We study the use of swarm intelligence approaches for optimization. In particular, the goal is to significantly broaden the range of applications of swarm intelligence to include the solution of rich optimization problems, that is, problems that are multi-objective, dynamic, and stochastic.

Computationally difficult optimization problems frequently appear in many important fields. A few examples with high impact are the creation of good schedules and timetables, the design of efficient networks, and the solution of various problems that arise in bioinformatics. Generating high-quality or optimal solutions to these problems can result in enormous economic savings, in a more efficient usage of scarce resources, or in new scientific insights. Most academic research on algorithmic solutions to optimization problems has focused on problems that are strong simplifications of those practically occurring in the real world. This makes the results obtained by academic researchers often difficult to apply to problems that, as is the case in the real-world, present features such as multiple objectives (that is, solutions are evaluated according to several, often conflicting criteria), and dynamic modifications of the data (that is, the objective function or the constraints may change while implementing a solution).
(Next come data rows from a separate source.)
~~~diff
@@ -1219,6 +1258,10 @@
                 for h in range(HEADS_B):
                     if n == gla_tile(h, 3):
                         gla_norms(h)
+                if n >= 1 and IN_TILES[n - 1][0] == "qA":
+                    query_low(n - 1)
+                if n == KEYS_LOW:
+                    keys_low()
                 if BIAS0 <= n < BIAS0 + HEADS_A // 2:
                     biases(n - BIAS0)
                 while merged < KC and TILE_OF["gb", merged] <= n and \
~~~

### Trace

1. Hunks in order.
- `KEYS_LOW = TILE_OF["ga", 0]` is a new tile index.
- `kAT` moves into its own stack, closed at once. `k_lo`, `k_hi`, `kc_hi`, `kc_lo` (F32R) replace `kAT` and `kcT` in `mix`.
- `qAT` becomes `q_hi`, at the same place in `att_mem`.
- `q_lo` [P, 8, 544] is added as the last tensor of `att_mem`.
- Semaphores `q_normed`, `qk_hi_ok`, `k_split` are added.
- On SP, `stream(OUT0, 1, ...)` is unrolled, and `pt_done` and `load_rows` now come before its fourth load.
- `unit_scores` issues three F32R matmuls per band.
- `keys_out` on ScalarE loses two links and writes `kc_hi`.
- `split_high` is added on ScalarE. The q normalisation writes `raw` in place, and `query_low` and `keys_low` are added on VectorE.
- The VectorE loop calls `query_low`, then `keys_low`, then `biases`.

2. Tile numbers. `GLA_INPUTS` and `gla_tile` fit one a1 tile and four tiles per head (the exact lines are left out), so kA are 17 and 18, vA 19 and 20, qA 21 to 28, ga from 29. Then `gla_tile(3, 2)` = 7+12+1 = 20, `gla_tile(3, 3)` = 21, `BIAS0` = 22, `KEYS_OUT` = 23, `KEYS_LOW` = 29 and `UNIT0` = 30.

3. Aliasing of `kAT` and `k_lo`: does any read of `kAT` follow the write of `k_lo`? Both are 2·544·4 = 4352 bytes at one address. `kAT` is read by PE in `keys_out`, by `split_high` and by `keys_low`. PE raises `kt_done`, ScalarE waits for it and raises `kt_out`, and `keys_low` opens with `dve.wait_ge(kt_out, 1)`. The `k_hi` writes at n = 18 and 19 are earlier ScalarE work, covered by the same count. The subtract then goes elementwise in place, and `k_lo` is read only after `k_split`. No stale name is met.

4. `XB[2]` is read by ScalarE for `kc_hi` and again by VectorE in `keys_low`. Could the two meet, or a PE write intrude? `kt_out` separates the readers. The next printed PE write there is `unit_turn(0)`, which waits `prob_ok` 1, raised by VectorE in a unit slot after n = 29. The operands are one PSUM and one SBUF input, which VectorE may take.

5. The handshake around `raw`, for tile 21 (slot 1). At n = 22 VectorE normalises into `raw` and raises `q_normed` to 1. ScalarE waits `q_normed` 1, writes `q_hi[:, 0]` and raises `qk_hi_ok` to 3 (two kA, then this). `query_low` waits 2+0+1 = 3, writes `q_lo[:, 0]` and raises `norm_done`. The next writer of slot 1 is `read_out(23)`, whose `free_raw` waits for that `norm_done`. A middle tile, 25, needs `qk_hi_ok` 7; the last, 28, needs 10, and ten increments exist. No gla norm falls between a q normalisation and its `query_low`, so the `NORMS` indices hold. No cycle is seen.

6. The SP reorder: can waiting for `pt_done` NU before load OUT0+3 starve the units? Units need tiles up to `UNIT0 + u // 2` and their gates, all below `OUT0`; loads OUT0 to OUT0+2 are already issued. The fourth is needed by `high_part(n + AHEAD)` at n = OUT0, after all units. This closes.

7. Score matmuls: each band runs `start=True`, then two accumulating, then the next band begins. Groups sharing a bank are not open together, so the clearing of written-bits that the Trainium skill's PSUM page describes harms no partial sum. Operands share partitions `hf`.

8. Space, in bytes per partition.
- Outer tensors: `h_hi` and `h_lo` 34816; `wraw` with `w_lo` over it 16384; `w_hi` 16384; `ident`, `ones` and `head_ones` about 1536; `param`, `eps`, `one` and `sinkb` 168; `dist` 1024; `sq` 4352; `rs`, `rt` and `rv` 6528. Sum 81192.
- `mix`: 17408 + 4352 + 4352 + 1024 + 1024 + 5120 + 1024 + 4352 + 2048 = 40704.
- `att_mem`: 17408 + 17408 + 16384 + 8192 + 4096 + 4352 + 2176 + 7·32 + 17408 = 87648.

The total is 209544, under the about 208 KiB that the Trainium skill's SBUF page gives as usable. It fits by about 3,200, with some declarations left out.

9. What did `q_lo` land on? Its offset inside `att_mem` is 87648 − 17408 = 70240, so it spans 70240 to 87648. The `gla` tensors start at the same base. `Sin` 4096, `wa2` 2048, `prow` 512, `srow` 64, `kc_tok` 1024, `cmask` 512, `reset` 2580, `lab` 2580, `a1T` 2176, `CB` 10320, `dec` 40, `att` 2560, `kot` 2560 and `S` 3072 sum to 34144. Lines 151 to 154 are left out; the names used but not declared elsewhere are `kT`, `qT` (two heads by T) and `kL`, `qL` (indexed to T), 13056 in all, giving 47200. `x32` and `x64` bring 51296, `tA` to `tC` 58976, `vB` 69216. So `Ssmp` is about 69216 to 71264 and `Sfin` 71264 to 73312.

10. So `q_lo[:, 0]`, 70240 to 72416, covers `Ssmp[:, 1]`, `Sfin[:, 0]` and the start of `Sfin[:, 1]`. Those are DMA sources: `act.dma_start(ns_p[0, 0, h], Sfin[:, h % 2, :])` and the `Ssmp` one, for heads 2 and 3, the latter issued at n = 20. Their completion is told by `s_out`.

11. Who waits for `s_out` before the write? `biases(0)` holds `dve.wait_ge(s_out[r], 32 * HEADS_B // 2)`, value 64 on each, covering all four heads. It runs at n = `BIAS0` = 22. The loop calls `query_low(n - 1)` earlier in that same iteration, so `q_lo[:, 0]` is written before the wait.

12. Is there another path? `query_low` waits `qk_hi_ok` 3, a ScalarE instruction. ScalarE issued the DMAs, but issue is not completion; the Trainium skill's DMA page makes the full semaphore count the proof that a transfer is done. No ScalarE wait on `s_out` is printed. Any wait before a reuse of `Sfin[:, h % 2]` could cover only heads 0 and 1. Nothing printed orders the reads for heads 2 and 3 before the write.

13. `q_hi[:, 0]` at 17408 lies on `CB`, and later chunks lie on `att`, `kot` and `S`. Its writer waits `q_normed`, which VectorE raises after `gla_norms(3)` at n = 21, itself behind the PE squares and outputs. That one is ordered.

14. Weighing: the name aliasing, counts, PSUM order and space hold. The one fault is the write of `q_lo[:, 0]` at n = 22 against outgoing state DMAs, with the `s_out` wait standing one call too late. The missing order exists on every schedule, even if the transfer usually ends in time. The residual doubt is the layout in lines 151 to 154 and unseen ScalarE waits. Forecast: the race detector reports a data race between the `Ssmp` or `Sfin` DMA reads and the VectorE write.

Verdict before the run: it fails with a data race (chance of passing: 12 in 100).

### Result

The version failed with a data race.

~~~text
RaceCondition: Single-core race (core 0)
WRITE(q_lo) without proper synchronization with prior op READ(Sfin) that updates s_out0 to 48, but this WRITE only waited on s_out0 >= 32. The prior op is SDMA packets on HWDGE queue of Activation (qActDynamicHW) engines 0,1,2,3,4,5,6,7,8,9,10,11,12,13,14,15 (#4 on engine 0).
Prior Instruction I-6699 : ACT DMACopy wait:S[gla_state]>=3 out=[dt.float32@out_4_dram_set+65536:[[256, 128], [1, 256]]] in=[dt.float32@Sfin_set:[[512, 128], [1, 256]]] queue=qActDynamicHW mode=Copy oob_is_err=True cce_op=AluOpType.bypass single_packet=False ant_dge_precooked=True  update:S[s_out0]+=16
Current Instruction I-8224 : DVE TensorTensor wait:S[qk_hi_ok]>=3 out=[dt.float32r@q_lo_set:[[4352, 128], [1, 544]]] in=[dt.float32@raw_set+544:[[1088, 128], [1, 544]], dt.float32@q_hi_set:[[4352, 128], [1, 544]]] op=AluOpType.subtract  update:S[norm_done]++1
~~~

Similar difficulties apply to problems where the objective function or the constraints are stochastic in nature. We call problems that have at least one of these features rich optimization problems. We believe that swarm intelligence approaches are particularly well suited for the solution of rich optimization problems, because they already demonstrated a very high performance on the academic simplified instances, and also because they are inherently robust, distributed, flexible and stochastic.